边境附近的异兽密度超乎了他的想象,而且他还受着伤。
但有一件好事,只要往边境外,几乎所有的异兽都只会追逐一小段距离,厄路恩没有选择,只能往边境外逃走。
时间不知道过去多久,折断的手臂没有得到治疗,自己长好,只是已没法正常使用,甚至外表上也有些畸形。
但是,经过荒野,杀死了许多野兽,还年轻的厄路恩找到了境外的第一栋建筑:
那是一栋木屋,但神奇的是,即使人类已经远离了这些地方好几百年,它还矗立在原地,没有受到一点损伤。
他高兴得手舞足蹈,以为自己终于找到了同类,但进入后,和所有戏剧的主人公一样,他找到了食物、地图,唯独没有同类。
翻遍了所有的角落,甚至故意做出破坏,厄路恩也没有等到一个人出现,即使是人形生物都没有……
沉默了一会儿,他仿佛突然患上某种疾病,开始大口大叫、极力咒骂,但目标却不是另外的谁,而是他自己。

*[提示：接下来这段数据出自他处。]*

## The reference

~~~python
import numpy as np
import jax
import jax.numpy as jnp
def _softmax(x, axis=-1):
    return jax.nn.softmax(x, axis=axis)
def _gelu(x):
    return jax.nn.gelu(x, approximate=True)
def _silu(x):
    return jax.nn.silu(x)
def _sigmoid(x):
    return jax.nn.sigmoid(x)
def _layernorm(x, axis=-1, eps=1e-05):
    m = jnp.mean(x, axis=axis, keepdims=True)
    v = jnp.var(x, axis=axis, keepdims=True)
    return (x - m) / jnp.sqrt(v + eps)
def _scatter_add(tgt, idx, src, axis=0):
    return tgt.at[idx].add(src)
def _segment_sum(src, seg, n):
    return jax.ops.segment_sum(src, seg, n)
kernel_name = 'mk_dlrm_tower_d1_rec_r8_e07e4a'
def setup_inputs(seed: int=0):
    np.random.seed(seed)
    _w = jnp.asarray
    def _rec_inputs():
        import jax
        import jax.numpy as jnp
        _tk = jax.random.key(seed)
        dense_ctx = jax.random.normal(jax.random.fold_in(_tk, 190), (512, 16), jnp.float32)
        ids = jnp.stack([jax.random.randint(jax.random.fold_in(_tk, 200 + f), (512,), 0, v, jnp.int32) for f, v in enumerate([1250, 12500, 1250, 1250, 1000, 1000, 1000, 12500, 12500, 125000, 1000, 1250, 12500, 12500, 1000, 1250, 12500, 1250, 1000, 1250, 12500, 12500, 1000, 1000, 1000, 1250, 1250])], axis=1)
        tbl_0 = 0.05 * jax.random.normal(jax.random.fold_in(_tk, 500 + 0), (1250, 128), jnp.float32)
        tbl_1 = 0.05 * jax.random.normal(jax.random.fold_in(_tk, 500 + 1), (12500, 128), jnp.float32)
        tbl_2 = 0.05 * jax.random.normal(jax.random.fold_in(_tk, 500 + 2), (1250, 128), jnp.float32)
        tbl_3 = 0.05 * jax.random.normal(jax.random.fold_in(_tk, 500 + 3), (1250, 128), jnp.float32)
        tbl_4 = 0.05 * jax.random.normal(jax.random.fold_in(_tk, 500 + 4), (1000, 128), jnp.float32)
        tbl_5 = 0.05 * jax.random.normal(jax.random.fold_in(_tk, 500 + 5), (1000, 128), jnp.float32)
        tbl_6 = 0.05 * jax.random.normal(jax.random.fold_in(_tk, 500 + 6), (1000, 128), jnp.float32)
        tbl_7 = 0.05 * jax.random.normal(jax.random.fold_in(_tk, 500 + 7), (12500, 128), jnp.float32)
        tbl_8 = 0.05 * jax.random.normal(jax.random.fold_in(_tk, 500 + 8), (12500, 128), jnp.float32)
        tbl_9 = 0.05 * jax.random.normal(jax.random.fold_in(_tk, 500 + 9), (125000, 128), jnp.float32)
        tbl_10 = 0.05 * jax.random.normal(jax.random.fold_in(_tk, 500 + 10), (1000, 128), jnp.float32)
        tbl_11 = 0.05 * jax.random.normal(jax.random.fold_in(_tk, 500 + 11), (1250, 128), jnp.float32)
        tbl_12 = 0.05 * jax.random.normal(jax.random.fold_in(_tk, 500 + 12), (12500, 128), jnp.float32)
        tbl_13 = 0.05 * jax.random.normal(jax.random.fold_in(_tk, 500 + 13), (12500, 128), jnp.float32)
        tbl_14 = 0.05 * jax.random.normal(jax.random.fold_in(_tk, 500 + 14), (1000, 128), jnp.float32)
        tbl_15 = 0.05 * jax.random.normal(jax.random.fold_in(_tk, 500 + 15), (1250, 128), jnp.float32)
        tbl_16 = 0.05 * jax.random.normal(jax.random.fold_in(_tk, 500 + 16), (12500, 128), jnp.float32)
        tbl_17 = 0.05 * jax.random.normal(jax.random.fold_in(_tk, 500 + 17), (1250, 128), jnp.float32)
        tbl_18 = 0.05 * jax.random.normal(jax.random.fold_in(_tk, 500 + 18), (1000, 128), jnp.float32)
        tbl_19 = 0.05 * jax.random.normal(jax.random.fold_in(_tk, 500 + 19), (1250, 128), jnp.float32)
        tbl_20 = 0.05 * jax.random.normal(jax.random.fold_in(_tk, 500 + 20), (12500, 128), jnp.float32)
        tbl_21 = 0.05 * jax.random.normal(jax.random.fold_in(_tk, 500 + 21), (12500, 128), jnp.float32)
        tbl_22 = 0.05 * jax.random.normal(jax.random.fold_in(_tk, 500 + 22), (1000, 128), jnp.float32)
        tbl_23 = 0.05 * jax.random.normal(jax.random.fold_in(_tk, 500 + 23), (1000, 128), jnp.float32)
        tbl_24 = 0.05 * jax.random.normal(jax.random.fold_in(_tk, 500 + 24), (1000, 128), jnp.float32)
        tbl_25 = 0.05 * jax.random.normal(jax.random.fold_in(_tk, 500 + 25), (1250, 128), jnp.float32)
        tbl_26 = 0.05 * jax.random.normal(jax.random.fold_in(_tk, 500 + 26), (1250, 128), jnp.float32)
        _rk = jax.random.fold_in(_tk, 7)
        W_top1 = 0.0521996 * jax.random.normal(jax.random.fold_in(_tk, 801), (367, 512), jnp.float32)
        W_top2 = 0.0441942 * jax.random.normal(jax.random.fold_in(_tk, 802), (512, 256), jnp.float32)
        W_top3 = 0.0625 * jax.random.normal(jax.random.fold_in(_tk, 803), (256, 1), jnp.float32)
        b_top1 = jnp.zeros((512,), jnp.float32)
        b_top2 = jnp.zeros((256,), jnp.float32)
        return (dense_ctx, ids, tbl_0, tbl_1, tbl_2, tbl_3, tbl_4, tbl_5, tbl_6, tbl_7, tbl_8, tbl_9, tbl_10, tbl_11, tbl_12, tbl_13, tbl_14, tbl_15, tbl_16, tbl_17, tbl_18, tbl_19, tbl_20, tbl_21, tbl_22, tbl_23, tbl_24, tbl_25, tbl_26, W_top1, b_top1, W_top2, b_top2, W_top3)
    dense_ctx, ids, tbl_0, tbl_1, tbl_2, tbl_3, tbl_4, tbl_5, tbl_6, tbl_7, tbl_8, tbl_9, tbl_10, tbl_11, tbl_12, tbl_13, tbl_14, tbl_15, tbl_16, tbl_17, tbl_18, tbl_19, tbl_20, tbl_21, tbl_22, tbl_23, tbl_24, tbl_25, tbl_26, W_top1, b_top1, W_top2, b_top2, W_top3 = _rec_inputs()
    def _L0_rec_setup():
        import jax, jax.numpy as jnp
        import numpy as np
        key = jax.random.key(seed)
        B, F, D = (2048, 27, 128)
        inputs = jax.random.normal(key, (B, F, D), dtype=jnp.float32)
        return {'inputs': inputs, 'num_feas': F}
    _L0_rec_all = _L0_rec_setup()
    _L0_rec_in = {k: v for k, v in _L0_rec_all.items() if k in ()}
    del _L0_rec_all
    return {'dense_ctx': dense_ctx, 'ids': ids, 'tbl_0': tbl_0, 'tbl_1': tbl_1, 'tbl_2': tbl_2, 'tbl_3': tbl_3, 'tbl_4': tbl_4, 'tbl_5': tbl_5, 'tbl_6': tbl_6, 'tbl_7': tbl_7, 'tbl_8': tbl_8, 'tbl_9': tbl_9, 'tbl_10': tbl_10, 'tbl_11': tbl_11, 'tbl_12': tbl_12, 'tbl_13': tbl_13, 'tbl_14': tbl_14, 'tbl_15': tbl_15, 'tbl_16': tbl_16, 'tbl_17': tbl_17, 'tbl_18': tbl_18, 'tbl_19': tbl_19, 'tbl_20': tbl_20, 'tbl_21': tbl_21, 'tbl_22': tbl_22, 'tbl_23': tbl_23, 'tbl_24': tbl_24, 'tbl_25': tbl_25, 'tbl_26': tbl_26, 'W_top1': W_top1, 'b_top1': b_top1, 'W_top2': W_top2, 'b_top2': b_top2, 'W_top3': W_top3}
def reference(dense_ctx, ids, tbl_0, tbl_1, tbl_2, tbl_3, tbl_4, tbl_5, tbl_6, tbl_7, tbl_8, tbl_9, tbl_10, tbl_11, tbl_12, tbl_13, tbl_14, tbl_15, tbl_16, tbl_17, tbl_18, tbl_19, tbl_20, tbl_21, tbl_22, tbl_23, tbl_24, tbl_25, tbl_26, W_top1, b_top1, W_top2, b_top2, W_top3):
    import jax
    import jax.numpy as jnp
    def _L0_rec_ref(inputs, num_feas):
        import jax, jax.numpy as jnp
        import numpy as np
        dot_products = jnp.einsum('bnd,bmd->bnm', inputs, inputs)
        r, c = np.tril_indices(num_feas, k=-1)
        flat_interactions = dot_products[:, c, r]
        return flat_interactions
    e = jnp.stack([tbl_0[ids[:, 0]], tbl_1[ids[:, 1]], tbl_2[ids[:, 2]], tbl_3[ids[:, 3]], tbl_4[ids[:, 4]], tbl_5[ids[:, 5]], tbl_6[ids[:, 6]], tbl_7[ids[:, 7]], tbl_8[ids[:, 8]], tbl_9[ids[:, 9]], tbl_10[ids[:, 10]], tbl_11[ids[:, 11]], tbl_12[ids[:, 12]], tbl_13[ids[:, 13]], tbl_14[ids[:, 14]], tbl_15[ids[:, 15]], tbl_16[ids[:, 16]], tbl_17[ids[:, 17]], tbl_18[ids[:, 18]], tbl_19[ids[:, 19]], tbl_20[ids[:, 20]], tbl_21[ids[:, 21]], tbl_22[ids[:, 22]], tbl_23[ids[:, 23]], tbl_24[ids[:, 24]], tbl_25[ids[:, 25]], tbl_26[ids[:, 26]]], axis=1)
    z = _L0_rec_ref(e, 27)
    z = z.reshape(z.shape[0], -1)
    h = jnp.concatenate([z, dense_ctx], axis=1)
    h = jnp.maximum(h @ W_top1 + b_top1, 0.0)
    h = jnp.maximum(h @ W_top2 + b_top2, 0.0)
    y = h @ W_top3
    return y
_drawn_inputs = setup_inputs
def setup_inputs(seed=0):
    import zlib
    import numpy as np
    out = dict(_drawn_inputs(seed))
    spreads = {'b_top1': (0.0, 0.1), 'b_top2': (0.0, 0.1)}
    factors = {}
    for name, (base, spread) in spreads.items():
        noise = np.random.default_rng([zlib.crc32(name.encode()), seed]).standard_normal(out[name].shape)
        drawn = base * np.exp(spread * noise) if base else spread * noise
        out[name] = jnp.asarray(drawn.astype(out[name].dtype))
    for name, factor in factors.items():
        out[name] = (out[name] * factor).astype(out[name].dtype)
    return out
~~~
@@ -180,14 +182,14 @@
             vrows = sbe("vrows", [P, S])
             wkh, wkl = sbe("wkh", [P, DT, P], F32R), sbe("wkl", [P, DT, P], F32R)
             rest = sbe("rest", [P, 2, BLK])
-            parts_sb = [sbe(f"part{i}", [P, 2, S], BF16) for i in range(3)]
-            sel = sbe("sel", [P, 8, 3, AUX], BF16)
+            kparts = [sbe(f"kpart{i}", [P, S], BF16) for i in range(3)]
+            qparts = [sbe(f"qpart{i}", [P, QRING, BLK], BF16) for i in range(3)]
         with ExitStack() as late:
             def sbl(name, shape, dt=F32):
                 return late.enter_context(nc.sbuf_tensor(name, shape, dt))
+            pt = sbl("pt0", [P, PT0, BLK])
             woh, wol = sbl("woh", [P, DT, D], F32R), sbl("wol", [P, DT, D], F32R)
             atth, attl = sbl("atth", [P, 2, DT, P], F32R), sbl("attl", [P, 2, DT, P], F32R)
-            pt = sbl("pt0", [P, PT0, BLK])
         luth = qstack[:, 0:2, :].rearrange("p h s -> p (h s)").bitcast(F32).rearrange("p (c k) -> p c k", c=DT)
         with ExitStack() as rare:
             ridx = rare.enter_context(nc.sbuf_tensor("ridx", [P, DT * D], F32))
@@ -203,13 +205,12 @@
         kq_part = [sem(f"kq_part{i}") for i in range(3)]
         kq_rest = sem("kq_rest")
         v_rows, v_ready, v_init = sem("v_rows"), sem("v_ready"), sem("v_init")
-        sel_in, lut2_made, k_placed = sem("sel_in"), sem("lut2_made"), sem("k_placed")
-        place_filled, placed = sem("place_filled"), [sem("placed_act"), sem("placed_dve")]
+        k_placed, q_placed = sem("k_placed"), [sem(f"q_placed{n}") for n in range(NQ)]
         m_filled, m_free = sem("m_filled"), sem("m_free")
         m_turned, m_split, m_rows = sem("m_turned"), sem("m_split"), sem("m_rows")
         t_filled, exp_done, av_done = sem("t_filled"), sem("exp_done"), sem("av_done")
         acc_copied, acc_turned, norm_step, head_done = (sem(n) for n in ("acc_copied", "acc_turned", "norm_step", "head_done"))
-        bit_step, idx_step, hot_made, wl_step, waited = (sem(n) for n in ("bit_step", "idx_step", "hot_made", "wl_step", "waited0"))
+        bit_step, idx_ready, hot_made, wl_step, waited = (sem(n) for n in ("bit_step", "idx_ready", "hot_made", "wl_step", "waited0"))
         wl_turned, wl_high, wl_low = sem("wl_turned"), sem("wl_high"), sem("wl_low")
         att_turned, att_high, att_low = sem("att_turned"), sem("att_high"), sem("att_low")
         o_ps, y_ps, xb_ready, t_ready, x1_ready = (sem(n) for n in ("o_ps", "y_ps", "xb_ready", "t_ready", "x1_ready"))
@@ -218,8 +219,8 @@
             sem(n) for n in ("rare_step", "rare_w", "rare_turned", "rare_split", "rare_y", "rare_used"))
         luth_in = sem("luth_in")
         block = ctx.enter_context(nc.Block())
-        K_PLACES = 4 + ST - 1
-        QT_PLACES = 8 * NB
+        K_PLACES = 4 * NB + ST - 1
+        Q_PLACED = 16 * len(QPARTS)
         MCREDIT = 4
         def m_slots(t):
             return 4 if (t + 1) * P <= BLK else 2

他怨恨自己提出脱离家门锻炼;他恶心自己还要拉上姐姐;他攻击自己弱小而无法保护她……
他现在甚至忘记其他同伴还交代了什么事……
脱力又恢复,厄路恩默默从地面爬起,将一点尘埃都没有,不知道是多久的食物捡起来,塞入口中——他已经很久没吃过正常的食物了,仓促的逃命让他只能吃草、吃果子。
不管是认识的还是不认识的,看见有动物吃他就去吃,过程中当然出过意外,毕竟他不是野兽而是人类,但结果是,他活下来了。